Refleksi Keberagamaan untuk Kemanusiaan

Samudrabiru – Multikultural menjadi keniscayaan bagi suatu Negara. Kemajemukan ini mengakibatkan masyarakat Indonesia hidup dalam ritus sosial yang beragam. 

Tak pelak, terkadang kemajemukan ini berakhir dengan konflik. Konflik yang terjadi dalam beberapa tahun belakangan lebih dilatarbelakangi oleh masalah agama dan masalah sosial lainnya. 

Ironisnya, agama sebagai jalan hidup terkadang masih dipelintir oleh beberapa kelompok sebagai komoditi untuk berkonflik. Padahal, kita sepakat bahwa agama sejatinya menjadi modal sosial umat dalam menjalani kehidupan serta memecahkan persoalan-persoalan kekinian.

Pemahaman yang cukup mengenai apa yang diajarkan oleh setiap agama sebenarnya mampu menekan konflik yang kini marak terjadi. Akan tetapi sayangnya agama saat ini hanya dipahami secara dangkal dan lebih bersifat formal ekspresif. 

Sehingga ritus keagamaan hanya dilaksanakan sebatas untuk kepentingan pribadi dari pandangan-pandangan yang diberikan masyarakat pada kepentingan yang berlebel agama. Sering seorang guru agama ditanya mengapa seorang guru agama tidak memakai peci, tidak memakai sarung saat shalat, mengapa jidatnya mulus. Seakan-akan semua yang agamis harus berlebel agama.

Islam sebagai agama yang paling banyak dianut oleh masyarakat Indonesia agaknya belum menunjukkan diri sebagai agama yang rahmatan lil alamin. Islam kehilangan nafas kemanusiaannya. Konflik internal Islam mengakibatkan perebutan massa yang tiada habisnya. 

Perang keyakinan yang menganggap keyakinannya adalah satu-satu yang paling benar menjadi pokok masalah utama. Semua orang sibuk memikirkan cara-cara untuk mentransformasikan keyakinannya pada orang lain. Memaksakan keyakinan-keyakinan yang kaku sehingga melupakan esensi dari keyakinan itu sendiri. 

Memanusiakan manusia sebagai esensi utama sebenarnya dari sebuah keyakinan dibuang begitu saja demi mendapatkan pengakuan kebenaran sebanyak-banyaknya dari masyarakat.

Melihat kenyataan yang dihadapi bangsa ini, kami bermaksud mengejewantahkan Islam yang rahmatan lil alamin, yang mampu menjadi kubah bagi perdamaian di dunia, di Indonesia khususnya, dalam teks-teks berbasis kehidupan kekinian menjadi sebuah buku. 

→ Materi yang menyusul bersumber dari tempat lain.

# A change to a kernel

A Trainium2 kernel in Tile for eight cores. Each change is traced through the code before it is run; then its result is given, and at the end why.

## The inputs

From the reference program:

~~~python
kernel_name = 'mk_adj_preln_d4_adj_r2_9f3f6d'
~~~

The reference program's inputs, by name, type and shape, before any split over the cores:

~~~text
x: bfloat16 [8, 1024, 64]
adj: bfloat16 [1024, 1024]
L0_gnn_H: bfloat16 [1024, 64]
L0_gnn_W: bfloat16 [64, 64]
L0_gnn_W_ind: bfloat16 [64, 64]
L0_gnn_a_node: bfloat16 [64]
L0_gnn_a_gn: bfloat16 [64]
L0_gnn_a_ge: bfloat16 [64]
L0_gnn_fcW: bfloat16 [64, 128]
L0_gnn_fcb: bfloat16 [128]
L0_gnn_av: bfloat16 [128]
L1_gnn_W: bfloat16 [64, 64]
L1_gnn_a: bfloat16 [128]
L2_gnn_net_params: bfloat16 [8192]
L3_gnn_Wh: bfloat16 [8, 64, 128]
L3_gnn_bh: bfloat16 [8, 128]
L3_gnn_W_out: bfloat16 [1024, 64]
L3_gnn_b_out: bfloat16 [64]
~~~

Yang mana kesemuanya adalah kumpulan dari makalah pendidikan agama Islam mahasiswa Pendidkan Bahasa Jerman Universitas Negeri Yogyakarta.
Bunga rampai ini terdiri dari 41 makalah. Dan untuk memudahkan, kami telah membagi buku ini menjadi 12 bab. 

Bab pertama membahas permasalahan pentingnya manusia beragama sebagai sebuah fitrah. Dalam bab pertama, terdapat dua makalah yang akan mengantar pembaca memahami makna manusia beragama.

Bab kedua berbicara ihwal komitmen Islam dalam kemanusiaan. Di sini terdapat lima makalah yang akan menunjukkan peran agama Islam dalam kehidupan dan sebuah upaya pengenalan Islam lebih jauh. Dimana nanti terdapat penggambaran nyata akan sebuah realita dan bagaimana Islam memandangnya.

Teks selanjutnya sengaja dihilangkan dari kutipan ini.